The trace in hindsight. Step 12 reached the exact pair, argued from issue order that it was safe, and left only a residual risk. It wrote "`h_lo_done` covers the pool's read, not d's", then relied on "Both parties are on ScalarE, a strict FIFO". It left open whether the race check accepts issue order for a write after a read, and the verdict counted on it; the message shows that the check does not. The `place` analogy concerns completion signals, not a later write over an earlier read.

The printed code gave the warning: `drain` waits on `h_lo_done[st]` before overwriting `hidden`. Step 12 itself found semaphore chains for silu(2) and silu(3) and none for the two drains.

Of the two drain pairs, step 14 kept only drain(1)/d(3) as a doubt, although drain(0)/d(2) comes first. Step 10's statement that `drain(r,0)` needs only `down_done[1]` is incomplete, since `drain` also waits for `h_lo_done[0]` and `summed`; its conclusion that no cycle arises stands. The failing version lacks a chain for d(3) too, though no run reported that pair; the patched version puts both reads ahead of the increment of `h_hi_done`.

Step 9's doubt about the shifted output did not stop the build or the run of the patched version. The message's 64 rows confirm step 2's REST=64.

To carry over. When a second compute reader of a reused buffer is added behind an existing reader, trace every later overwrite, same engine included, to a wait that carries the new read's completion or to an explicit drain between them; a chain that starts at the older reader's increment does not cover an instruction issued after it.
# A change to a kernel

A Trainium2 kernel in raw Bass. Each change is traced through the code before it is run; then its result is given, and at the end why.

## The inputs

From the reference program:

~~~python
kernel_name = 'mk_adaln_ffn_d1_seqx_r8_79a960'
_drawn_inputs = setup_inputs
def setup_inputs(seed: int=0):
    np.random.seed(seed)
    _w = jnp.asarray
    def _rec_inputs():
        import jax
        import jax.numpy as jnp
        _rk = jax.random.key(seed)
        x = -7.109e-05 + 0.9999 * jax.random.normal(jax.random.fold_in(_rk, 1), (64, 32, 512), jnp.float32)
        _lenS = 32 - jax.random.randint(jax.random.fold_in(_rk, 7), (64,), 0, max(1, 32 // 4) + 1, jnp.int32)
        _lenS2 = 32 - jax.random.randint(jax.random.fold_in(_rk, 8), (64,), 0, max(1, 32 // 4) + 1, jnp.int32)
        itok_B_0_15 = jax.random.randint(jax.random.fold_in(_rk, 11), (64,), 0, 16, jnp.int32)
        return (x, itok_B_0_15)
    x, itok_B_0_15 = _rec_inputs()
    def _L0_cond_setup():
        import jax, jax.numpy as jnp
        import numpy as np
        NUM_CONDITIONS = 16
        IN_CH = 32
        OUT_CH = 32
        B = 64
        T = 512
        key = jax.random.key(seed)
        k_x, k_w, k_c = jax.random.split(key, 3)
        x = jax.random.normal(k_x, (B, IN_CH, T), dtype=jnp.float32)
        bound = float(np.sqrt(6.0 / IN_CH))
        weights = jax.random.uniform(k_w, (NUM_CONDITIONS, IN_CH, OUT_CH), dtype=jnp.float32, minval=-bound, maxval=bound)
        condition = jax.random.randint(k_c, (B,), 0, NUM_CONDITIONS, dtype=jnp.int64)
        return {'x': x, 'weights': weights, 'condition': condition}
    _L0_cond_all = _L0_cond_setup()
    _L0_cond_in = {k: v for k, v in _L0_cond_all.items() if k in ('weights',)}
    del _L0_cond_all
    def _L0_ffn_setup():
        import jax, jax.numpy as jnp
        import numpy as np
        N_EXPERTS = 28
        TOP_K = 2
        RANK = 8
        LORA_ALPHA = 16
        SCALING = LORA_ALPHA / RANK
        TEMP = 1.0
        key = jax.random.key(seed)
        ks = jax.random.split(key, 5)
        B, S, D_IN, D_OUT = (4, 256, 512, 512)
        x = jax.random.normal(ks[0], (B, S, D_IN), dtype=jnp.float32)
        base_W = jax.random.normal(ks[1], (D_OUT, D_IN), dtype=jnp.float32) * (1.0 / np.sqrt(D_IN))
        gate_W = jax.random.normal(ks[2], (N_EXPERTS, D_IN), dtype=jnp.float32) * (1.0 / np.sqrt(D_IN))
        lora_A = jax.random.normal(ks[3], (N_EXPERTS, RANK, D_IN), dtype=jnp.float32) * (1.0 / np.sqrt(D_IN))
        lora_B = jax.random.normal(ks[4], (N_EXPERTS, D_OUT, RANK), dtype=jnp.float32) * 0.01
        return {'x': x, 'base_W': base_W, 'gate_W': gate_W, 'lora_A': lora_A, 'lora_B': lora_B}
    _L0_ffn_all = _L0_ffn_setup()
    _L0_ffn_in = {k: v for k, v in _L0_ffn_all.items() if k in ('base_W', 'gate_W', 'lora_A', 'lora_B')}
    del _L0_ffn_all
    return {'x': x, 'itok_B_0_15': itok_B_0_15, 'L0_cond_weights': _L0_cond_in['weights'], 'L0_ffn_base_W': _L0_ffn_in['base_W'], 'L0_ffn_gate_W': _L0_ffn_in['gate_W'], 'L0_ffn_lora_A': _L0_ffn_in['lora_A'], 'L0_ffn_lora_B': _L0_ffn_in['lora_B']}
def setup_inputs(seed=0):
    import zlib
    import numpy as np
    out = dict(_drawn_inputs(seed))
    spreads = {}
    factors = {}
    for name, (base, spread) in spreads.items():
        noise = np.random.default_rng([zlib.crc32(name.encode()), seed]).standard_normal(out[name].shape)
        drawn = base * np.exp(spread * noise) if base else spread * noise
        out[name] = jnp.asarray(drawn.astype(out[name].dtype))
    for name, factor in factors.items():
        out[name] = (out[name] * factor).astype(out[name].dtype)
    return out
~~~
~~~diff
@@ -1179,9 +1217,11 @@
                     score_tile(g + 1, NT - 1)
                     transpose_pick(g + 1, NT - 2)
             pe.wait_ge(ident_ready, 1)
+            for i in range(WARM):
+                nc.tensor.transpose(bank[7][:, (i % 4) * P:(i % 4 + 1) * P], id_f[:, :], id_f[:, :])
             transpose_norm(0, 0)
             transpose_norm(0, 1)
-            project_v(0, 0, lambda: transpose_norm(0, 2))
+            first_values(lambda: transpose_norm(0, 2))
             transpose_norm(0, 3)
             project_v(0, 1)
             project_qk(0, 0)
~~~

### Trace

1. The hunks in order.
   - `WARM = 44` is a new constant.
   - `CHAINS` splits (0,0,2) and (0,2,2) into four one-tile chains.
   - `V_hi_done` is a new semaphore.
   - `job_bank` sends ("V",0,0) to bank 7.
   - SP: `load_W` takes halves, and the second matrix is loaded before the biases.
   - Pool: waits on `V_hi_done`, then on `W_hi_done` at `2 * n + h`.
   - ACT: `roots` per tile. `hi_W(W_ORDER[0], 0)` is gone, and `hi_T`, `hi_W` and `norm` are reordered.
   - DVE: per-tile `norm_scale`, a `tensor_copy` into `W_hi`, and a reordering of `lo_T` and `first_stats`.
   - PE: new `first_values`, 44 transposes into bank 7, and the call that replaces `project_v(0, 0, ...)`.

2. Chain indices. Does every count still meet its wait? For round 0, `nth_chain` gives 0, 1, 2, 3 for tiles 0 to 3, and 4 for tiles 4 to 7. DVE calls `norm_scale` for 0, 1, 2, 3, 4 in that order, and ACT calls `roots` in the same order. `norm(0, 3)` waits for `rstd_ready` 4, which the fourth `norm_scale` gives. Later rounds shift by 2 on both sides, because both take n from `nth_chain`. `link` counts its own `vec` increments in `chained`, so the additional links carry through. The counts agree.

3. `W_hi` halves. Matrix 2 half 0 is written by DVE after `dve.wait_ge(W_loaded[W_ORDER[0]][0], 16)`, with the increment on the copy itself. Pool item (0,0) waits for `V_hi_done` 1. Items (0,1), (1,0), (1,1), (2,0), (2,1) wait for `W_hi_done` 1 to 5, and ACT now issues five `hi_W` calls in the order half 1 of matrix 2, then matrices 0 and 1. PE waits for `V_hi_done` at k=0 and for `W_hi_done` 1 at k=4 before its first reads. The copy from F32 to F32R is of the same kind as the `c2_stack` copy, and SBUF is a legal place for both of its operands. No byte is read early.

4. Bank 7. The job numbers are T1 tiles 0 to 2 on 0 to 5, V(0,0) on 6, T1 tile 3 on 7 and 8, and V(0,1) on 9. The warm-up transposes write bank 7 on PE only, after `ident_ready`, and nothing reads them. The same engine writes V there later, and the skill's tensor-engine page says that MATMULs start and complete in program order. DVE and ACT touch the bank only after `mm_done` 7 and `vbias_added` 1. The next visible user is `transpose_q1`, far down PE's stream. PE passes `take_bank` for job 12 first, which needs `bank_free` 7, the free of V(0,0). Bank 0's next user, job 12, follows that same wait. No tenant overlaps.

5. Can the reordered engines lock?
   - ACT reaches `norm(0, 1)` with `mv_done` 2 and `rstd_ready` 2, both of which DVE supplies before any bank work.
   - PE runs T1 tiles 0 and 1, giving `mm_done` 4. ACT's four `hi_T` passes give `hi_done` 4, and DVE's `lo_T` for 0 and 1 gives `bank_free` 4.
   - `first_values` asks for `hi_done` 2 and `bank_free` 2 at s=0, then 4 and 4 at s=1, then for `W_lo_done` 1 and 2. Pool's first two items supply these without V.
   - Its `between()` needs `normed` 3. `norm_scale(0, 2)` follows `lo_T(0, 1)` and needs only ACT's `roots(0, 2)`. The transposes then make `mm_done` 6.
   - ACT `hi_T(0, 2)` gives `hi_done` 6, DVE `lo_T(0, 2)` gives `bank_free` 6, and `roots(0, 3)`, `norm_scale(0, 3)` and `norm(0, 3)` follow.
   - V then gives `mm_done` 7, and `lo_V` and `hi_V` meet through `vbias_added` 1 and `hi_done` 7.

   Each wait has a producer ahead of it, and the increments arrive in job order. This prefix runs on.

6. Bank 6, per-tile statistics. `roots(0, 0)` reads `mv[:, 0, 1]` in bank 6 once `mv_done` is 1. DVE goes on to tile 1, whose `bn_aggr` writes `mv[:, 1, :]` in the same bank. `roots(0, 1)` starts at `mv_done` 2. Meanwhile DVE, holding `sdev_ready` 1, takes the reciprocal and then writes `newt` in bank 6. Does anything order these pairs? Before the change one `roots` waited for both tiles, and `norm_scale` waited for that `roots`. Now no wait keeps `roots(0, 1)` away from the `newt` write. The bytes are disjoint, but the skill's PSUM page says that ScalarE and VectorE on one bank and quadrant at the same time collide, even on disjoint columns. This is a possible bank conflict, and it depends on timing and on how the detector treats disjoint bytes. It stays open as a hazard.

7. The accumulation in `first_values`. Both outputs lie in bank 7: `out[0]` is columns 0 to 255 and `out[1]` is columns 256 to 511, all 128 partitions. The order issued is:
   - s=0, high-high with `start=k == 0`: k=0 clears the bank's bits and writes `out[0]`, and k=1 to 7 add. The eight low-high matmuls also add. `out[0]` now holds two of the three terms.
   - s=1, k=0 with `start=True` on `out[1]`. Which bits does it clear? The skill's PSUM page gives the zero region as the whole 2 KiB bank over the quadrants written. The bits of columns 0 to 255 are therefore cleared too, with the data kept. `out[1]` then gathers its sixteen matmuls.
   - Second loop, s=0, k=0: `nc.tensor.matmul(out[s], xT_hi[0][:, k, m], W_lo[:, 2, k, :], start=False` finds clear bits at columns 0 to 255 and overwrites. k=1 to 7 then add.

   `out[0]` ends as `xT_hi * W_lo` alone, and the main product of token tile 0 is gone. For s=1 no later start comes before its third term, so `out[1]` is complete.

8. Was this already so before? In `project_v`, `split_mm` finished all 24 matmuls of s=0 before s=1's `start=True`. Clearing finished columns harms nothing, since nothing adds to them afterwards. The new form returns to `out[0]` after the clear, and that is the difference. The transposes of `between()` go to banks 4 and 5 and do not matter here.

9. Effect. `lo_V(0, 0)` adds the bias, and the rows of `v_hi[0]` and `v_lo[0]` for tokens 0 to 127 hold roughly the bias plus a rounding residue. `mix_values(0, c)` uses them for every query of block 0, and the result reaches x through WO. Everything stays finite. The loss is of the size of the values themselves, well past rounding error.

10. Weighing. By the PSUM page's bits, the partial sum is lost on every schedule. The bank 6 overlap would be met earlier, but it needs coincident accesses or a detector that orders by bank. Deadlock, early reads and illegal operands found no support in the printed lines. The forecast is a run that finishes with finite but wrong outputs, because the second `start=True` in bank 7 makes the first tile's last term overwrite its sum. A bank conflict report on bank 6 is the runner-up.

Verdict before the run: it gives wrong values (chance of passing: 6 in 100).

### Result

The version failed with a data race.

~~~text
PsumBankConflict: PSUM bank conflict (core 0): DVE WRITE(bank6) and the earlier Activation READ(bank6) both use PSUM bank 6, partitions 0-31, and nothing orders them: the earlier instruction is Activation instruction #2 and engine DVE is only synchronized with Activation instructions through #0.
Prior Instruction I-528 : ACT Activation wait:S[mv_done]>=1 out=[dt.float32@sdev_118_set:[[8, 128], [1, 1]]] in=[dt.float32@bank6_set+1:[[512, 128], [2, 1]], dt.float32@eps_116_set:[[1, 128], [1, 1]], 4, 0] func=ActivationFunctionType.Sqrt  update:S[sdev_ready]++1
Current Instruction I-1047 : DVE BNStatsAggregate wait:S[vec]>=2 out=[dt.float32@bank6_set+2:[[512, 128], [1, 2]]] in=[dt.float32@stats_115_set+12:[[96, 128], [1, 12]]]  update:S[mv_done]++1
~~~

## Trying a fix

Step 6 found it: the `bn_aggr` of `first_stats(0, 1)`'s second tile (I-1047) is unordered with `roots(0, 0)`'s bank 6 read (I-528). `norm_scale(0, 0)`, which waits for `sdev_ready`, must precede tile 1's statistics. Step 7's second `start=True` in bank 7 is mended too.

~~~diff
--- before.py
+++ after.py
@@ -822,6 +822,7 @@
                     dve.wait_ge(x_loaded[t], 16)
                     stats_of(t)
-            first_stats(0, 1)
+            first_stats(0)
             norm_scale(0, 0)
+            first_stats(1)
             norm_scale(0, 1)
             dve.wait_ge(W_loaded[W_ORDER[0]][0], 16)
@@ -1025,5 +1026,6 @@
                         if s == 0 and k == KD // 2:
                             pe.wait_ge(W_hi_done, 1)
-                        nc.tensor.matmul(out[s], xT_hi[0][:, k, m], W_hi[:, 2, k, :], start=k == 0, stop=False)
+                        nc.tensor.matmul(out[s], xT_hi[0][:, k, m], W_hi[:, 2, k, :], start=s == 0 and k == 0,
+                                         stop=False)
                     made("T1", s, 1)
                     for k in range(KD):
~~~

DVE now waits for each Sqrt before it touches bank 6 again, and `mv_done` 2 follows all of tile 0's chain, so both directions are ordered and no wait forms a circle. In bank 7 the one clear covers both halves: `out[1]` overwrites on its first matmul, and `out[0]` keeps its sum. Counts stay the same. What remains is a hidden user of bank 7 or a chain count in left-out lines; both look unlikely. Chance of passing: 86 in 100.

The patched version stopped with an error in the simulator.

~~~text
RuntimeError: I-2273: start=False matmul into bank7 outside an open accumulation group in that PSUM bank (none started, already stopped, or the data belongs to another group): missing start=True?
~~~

Problem to solve: Set down, from the entries above, exactly the lines from the one with "four one-tile chains." up to and including the one with "- Pool: waits", and no other lines.

Output for this exercise:
   - `CHAINS` splits (0,0,2) and (0,2,2) into four one-tile chains.
   - `V_hi_done` is a new semaphore.
   - `job_bank` sends ("V",0,0) to bank 7.
   - SP: `load_W` takes halves, and the second matrix is loaded before the biases.
   - Pool: waits on `V_hi_done`, then on `W_hi_done` at `2 * n + h`.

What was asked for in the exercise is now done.